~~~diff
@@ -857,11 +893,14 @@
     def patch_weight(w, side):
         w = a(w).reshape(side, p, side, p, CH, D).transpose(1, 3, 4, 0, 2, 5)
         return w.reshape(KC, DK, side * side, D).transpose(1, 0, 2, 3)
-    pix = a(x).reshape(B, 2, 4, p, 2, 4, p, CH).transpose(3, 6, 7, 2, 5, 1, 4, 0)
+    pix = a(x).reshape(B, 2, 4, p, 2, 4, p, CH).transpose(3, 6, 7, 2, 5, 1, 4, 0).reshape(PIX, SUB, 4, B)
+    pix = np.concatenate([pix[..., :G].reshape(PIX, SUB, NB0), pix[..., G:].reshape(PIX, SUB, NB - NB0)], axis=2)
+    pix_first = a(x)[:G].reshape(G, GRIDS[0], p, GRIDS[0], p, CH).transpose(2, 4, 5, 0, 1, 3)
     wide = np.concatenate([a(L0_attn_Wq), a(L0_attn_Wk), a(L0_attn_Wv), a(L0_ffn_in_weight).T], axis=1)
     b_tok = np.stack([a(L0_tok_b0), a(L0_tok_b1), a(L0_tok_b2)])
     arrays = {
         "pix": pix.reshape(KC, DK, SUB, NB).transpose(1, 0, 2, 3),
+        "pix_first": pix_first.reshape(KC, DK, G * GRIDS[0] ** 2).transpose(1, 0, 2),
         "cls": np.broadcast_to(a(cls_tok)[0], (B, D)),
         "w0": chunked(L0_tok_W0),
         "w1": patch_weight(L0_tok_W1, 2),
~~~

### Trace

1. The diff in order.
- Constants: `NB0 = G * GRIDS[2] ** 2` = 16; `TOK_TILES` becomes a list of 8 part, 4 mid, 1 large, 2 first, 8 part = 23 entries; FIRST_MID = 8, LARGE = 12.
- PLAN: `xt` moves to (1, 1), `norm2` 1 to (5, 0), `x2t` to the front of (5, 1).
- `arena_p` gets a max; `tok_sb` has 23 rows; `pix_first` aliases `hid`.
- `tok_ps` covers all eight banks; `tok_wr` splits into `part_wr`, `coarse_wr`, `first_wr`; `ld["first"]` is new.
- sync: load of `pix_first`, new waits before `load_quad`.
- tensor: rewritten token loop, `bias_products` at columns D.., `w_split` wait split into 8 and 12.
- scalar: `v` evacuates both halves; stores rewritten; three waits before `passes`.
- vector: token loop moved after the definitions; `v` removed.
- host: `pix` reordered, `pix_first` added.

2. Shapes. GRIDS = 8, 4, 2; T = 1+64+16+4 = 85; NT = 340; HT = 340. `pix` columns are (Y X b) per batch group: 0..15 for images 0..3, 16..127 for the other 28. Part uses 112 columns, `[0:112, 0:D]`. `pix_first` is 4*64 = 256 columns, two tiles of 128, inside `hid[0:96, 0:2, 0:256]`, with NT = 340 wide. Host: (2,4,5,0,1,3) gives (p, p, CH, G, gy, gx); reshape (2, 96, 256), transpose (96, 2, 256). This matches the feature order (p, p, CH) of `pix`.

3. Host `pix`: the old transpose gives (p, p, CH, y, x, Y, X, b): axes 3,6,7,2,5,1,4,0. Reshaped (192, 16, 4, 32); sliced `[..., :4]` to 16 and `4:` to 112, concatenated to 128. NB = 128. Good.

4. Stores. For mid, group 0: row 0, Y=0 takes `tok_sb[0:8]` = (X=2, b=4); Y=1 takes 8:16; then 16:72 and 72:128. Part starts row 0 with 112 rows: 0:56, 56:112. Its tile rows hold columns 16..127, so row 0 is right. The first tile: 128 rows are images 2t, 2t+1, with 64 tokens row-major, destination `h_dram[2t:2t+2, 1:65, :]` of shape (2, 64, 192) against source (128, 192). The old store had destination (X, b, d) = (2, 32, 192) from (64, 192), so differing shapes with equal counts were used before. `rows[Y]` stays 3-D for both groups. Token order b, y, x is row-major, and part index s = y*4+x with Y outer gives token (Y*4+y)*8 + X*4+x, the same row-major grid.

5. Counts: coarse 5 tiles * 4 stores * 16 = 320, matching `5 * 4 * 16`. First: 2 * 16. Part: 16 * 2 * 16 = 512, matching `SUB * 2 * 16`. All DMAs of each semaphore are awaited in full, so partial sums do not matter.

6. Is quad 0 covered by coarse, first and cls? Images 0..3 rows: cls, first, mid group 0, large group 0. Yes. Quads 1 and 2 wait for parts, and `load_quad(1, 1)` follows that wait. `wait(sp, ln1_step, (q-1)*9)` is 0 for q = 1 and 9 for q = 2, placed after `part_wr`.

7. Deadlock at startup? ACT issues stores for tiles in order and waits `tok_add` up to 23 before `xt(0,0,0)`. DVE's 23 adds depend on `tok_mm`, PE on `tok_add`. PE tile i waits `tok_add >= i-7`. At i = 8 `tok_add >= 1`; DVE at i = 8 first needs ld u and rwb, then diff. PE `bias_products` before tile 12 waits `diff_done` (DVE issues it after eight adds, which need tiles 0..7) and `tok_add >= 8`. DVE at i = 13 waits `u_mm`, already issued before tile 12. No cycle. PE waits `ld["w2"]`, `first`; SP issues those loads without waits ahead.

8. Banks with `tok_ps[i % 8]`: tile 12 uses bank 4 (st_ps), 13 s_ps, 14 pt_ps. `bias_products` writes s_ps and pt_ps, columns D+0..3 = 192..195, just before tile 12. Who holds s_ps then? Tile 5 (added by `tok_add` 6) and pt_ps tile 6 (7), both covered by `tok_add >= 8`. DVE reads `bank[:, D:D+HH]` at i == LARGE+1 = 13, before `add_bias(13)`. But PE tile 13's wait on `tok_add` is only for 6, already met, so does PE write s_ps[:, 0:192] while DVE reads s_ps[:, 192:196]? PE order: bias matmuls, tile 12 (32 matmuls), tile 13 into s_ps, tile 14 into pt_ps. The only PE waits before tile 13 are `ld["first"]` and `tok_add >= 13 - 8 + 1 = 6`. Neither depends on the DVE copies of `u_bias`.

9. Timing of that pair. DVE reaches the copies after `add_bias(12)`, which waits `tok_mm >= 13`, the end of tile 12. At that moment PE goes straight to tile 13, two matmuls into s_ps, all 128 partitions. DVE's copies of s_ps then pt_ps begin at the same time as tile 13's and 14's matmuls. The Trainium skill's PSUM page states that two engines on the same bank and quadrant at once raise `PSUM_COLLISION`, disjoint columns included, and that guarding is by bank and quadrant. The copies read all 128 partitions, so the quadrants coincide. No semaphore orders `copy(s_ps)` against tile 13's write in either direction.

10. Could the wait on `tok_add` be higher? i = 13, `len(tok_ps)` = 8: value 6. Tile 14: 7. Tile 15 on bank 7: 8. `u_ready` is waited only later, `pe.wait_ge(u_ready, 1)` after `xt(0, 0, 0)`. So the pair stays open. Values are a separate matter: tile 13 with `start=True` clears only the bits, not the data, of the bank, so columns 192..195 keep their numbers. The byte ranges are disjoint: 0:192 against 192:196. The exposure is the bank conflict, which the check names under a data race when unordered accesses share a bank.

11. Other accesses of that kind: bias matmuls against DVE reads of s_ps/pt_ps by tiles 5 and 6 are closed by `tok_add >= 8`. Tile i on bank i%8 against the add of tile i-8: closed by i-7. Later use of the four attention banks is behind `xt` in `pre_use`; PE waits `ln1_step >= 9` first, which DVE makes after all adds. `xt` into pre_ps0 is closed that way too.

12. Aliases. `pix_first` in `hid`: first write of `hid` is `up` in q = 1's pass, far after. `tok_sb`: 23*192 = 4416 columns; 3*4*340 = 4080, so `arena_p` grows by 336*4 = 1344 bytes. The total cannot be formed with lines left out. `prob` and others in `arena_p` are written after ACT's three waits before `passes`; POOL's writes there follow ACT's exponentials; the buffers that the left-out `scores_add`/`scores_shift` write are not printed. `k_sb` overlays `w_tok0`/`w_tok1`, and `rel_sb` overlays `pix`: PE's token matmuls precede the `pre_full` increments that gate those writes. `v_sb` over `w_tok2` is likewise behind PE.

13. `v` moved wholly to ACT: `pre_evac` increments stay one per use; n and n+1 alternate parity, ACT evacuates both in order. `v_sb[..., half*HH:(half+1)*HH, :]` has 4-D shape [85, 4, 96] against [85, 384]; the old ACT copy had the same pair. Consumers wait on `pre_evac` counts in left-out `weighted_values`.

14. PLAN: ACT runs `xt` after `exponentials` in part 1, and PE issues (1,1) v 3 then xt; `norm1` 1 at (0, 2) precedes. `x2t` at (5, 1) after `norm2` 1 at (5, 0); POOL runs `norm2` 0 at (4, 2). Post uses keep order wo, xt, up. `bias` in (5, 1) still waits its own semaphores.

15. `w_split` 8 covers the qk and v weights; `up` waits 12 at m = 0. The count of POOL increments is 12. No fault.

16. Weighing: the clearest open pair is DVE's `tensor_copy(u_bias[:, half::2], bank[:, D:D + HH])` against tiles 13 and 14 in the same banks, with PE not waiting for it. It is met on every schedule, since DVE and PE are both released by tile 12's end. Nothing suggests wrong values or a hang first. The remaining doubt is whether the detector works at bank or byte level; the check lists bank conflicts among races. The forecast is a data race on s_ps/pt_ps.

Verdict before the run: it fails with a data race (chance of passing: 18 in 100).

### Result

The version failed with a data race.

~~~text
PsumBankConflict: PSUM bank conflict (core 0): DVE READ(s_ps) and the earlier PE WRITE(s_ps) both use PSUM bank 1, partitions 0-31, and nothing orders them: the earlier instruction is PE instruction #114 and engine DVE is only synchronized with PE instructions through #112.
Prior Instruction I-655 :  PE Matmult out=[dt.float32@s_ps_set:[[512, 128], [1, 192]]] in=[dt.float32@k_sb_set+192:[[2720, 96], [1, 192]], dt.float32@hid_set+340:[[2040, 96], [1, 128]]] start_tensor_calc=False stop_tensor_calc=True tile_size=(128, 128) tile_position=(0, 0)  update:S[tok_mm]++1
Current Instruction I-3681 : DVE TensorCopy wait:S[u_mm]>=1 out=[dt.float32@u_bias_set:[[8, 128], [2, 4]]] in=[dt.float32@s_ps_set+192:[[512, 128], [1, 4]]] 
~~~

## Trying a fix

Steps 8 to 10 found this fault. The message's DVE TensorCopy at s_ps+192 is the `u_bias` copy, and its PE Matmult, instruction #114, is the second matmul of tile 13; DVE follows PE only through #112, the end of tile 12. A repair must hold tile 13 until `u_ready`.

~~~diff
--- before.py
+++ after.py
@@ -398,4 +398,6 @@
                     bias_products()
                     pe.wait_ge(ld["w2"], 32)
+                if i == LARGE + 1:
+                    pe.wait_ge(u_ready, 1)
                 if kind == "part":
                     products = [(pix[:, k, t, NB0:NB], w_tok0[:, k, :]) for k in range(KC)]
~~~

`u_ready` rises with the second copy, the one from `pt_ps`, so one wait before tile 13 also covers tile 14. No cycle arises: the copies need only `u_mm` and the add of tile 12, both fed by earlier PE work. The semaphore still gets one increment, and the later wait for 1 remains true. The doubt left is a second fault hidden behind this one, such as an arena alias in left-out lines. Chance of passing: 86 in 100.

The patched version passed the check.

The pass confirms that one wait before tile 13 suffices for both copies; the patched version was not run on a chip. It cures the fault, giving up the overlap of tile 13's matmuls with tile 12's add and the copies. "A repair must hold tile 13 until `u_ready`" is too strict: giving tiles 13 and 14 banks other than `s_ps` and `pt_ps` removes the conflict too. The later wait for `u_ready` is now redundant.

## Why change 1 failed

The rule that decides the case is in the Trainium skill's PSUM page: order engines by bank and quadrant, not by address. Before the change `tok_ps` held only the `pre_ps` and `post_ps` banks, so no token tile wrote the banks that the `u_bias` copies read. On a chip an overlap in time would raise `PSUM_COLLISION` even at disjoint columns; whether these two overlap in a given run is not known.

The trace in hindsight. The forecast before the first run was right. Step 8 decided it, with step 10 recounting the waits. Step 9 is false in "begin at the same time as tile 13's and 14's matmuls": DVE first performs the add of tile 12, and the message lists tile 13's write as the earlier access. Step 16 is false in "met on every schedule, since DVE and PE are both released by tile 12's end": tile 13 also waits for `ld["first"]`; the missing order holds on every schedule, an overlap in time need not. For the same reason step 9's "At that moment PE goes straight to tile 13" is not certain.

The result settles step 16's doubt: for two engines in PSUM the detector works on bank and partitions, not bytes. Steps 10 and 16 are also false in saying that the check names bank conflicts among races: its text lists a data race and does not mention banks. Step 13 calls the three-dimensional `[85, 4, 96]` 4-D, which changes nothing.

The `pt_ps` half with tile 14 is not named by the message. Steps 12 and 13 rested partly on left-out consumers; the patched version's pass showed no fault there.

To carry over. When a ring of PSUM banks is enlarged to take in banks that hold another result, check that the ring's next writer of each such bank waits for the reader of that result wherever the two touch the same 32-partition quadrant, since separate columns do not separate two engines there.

[Directions]: Please give again the lines above between the line holding "- sync: load" and the line holding "evacuates both halves;", inclusive, exactly as they are and with nothing added.

[Problem solution]:
- sync: load of `pix_first`, new waits before `load_quad`.
- tensor: rewritten token loop, `bias_products` at columns D.., `w_split` wait split into 8 and 12.
- scalar: `v` evacuates both halves; stores rewritten; three waits before `passes`.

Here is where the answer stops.